Many years ago I once stood on top of a hillside in Chablis, France looking at the vineyards. There was a map so that the visitor could see the areas designated for Grand Cru, Premier Cru, etc.

Cru is a French wine term which means “growth place”. The terms Grand Cru and Premier Cru are translated into English as Grand Growth and First Growth. The vineyards designated Grand Cru are on the sunniest part of the slope are have the best conditions for growth.

I had the proverbial lightbulb moment regarding wine. The best grapes grow in the best environment.

Guess what? Same for a tomato or an ear of corn, or a chicken or a cow. Or a shrimp.

The best comes from the best environment.

In this day and age, many people are removed from where their food comes from. There’s a reason that blueberry tastes so good. It was grown in the best environment, harvested at the best time, and transported under the best conditions.

We could talk food politics, factory farming, and food safety well past dinnertime. Even if you aren’t remotely interested, there is the simple fact of appreciating the number of people who are involved and their labor to keep you and yours fed.

I want to support people who labor to do good work. I want to support the stores that buy from the people who do good work.

Last weekend I spent the weekend doing just that, learning what it takes to get shrimp to our plates. We were on the Georgia coast shooting the pilot for “What it Takes”, a 13-part series all about what it takes to get the food on your plate. There’s lots and lots more to come, and we’ve got a lot of work to do, so “stay tuned” (sorry, couldn’t help myself.) Best place for that right now is by following this blog or friending me on Facebook.
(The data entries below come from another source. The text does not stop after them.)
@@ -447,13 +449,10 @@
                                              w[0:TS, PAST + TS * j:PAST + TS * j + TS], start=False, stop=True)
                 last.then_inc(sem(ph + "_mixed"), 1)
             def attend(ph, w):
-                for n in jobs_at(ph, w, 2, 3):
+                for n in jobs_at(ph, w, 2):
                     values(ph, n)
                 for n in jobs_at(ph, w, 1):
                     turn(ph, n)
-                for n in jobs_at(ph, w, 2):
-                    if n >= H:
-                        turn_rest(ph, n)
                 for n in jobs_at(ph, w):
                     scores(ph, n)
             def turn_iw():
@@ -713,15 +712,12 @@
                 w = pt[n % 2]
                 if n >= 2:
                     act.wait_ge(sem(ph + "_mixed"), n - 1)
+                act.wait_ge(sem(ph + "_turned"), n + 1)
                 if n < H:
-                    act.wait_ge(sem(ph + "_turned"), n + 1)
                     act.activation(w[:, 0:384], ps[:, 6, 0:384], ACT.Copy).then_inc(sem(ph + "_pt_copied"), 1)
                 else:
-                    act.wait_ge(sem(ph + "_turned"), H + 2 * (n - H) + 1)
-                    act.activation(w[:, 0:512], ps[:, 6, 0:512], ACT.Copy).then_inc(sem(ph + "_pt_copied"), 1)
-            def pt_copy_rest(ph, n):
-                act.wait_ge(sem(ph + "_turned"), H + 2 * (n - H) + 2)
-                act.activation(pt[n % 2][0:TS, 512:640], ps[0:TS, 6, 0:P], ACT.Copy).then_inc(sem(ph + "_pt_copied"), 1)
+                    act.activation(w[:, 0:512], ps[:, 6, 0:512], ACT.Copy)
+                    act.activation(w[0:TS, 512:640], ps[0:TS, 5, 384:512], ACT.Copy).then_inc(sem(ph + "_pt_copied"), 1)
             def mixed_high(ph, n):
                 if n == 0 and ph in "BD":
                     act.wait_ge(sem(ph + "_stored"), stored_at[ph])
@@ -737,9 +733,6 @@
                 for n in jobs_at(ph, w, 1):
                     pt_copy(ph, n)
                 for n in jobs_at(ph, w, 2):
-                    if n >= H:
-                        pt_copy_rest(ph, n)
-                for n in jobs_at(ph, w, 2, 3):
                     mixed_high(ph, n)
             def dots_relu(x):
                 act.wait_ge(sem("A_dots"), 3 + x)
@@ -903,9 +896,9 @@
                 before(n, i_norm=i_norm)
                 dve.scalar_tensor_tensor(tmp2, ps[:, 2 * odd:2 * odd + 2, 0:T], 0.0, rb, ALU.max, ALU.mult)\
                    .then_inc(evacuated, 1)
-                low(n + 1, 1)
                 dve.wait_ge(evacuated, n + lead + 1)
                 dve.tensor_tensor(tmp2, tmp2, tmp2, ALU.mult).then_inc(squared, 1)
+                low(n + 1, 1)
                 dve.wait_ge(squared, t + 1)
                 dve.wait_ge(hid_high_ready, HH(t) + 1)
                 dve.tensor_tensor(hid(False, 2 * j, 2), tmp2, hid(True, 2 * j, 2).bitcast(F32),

Still on deadline, I am taking a brief detour from my promotion of The Pork Chop Theory to share with you some happy snaps from last weekend and recipe for Poached Georgia Shrimp for you to enjoy this upcoming weekend.

I want to share my sincere and heartfelt thanks to these folks for their hard labor: Gena Berry, Taylor and Camille Adams, Mama Laura Berry, Melanie McCraney, Mike Thomas and Olivia Sellers, and Carlin Breinig.

I feel very much loved and I am very, very thankful.

Bon Appétit, Y’all!
VA

Here I am with Brande Bennett, 4th generation shrimper from Brunswick. The Georgia coastline is part of the largest saltwater marsh in the world. Men and women have made their lives for centuries fishing and harvesting from the low country estuaries, sounds, and sea.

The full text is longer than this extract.